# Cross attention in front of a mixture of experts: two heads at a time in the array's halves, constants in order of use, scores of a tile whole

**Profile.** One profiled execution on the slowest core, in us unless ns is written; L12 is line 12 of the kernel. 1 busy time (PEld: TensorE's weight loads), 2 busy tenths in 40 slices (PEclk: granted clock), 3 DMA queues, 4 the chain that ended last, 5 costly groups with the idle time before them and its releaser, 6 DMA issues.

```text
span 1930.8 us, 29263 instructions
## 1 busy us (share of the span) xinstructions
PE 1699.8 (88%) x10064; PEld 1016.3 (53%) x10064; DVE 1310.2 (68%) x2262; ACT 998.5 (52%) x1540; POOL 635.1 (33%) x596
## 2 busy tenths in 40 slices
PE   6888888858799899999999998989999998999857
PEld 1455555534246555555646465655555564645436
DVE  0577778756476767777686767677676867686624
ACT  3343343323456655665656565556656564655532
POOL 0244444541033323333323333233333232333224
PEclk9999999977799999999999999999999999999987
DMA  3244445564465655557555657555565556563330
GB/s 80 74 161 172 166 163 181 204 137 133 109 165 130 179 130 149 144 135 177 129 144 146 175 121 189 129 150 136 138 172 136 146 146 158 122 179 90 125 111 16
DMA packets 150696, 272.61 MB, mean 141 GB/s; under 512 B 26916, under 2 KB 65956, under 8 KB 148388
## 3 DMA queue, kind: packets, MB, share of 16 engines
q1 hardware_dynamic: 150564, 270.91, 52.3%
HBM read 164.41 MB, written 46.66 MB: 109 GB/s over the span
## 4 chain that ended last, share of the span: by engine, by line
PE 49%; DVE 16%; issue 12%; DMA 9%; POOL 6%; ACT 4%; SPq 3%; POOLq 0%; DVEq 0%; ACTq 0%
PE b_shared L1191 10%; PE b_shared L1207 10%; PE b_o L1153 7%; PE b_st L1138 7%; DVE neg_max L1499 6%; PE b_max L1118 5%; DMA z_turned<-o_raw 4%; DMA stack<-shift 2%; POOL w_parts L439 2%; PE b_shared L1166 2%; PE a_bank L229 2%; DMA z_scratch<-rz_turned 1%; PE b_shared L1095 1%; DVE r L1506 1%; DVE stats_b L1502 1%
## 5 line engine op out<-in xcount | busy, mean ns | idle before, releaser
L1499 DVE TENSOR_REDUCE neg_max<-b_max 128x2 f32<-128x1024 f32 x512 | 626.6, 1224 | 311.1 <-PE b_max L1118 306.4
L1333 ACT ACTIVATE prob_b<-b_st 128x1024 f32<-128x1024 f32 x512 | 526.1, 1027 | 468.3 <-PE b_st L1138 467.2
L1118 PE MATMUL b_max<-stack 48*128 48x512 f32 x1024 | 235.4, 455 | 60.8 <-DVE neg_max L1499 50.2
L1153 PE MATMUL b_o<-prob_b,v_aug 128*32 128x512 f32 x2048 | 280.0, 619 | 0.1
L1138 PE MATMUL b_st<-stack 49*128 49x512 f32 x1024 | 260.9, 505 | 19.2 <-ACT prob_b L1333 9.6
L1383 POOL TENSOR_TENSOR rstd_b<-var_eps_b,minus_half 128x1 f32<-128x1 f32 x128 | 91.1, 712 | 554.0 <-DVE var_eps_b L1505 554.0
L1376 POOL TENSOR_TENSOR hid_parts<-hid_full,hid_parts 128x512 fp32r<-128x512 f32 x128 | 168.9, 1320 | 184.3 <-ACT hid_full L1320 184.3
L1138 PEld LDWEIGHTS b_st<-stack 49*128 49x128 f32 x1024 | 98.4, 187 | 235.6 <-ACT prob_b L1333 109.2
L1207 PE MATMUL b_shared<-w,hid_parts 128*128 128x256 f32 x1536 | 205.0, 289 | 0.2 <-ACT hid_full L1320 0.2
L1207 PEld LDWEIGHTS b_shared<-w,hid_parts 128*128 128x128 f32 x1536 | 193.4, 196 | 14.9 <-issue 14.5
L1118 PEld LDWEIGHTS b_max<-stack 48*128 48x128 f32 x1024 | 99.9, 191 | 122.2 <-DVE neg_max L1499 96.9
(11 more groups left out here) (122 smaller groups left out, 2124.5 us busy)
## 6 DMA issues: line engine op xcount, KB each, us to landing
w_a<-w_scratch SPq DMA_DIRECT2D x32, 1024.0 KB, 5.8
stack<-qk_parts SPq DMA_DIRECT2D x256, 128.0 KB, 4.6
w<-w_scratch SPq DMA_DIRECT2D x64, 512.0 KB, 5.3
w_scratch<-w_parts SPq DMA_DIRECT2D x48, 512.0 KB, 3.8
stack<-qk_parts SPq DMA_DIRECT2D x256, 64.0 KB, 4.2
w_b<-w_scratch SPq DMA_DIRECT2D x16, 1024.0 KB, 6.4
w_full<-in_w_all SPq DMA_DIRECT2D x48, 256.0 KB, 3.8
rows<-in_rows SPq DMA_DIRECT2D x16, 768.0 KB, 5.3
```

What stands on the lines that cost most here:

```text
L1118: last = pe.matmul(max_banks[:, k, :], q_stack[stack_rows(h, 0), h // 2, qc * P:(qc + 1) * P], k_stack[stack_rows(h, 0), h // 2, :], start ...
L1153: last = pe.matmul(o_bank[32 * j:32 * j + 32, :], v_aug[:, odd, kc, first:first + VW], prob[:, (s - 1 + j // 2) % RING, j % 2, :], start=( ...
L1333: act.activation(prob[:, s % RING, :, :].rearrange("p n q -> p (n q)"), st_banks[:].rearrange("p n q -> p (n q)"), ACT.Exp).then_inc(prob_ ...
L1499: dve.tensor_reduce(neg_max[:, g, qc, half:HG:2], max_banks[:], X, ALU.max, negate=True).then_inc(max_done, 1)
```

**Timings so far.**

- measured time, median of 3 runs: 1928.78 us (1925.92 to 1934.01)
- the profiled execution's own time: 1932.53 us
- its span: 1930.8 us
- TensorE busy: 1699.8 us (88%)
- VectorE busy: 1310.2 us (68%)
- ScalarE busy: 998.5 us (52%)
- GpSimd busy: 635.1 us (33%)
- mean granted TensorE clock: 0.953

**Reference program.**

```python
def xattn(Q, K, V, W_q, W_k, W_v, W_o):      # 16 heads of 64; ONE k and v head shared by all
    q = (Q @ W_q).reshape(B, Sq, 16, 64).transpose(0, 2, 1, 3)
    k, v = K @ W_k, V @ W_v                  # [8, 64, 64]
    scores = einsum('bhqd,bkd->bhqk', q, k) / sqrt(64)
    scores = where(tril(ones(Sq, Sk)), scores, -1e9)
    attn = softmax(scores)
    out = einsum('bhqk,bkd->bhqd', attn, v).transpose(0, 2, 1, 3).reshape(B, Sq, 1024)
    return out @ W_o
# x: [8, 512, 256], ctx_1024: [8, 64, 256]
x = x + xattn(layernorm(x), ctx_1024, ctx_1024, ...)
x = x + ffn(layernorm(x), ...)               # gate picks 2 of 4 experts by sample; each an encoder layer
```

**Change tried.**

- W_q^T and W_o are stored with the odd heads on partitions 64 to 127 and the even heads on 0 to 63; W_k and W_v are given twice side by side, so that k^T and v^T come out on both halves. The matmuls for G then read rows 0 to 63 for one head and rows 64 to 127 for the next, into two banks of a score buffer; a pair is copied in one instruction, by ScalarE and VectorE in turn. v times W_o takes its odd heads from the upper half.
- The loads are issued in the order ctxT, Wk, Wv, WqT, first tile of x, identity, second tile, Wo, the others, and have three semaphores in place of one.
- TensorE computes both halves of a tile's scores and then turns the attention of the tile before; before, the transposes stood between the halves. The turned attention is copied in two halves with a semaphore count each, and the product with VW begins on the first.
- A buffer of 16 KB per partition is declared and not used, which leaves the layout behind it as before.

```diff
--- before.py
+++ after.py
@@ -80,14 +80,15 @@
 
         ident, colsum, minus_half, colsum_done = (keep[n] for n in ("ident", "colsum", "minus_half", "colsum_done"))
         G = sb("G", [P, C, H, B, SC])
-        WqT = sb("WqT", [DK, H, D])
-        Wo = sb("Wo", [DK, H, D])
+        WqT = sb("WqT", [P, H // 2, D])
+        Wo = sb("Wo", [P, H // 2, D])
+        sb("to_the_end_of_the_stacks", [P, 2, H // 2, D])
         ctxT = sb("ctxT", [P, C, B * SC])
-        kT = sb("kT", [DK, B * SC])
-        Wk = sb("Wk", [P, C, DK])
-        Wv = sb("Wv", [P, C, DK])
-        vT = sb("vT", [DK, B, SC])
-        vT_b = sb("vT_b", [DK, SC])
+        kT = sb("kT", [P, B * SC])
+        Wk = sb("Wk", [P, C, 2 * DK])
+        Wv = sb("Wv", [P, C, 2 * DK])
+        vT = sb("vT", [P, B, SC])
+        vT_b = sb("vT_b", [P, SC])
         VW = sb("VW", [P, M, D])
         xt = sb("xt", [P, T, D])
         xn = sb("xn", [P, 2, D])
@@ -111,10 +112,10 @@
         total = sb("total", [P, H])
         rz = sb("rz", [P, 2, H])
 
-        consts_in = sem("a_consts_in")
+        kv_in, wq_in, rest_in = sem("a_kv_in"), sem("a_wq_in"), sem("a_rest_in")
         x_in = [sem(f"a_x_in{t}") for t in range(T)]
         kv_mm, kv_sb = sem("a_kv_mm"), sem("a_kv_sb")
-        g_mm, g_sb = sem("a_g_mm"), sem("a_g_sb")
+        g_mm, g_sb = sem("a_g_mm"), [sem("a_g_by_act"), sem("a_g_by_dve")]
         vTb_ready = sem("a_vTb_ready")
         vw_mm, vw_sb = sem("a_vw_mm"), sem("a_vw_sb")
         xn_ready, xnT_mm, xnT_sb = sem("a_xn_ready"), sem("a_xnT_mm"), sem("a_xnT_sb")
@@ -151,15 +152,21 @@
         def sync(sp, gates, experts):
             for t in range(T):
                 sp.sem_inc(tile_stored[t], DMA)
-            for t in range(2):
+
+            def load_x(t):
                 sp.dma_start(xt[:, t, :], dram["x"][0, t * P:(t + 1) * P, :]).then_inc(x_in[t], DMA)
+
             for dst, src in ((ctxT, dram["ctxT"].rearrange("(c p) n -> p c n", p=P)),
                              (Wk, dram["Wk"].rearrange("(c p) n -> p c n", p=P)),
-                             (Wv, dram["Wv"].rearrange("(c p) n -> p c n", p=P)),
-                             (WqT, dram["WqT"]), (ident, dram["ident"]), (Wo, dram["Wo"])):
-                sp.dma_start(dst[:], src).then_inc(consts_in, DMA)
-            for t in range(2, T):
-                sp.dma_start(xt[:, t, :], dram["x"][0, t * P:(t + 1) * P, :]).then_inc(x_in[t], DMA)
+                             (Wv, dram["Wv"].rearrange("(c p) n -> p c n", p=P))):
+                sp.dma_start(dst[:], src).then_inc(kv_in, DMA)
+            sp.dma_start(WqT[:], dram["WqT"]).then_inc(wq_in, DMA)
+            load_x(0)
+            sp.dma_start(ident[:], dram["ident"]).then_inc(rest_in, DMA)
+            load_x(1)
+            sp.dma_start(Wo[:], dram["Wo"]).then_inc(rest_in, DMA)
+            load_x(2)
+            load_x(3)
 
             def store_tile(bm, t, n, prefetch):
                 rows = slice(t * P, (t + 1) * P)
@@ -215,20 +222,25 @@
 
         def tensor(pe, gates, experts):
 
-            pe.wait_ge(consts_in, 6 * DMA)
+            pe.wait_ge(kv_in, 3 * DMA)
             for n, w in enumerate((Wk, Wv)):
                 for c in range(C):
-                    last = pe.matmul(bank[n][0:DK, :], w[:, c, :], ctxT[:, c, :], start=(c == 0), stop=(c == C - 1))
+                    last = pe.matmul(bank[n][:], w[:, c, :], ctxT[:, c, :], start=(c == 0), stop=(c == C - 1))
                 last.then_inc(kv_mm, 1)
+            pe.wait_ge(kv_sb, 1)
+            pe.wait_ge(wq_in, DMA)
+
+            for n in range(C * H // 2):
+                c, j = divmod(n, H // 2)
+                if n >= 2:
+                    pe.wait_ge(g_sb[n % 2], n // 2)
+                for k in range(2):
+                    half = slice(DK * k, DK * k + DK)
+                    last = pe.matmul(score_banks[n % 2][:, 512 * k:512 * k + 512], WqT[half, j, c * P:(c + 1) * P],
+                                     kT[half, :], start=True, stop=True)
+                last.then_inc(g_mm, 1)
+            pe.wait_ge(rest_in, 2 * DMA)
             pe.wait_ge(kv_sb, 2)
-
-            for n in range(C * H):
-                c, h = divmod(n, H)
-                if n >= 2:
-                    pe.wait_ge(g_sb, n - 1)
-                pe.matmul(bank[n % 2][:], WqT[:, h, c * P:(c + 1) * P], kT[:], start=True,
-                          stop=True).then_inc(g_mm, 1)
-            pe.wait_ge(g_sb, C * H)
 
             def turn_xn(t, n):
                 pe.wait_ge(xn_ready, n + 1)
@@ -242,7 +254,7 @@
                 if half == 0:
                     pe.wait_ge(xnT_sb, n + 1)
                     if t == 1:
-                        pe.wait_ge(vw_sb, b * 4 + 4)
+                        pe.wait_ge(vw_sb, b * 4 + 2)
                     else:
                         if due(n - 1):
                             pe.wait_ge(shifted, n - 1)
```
________
▶ [Action item]:
Which of the lines in the material above contain "issues"? Copy each one out.

▶ [Exercise answer]:
**Profile.** One profiled execution on the slowest core, in us unless ns is written; L12 is line 12 of the kernel. 1 busy time (PEld: TensorE's weight loads), 2 busy tenths in 40 slices (PEclk: granted clock), 3 DMA queues, 4 the chain that ended last, 5 costly groups with the idle time before them and its releaser, 6 DMA issues.
## 6 DMA issues: line engine op xcount, KB each, us to landing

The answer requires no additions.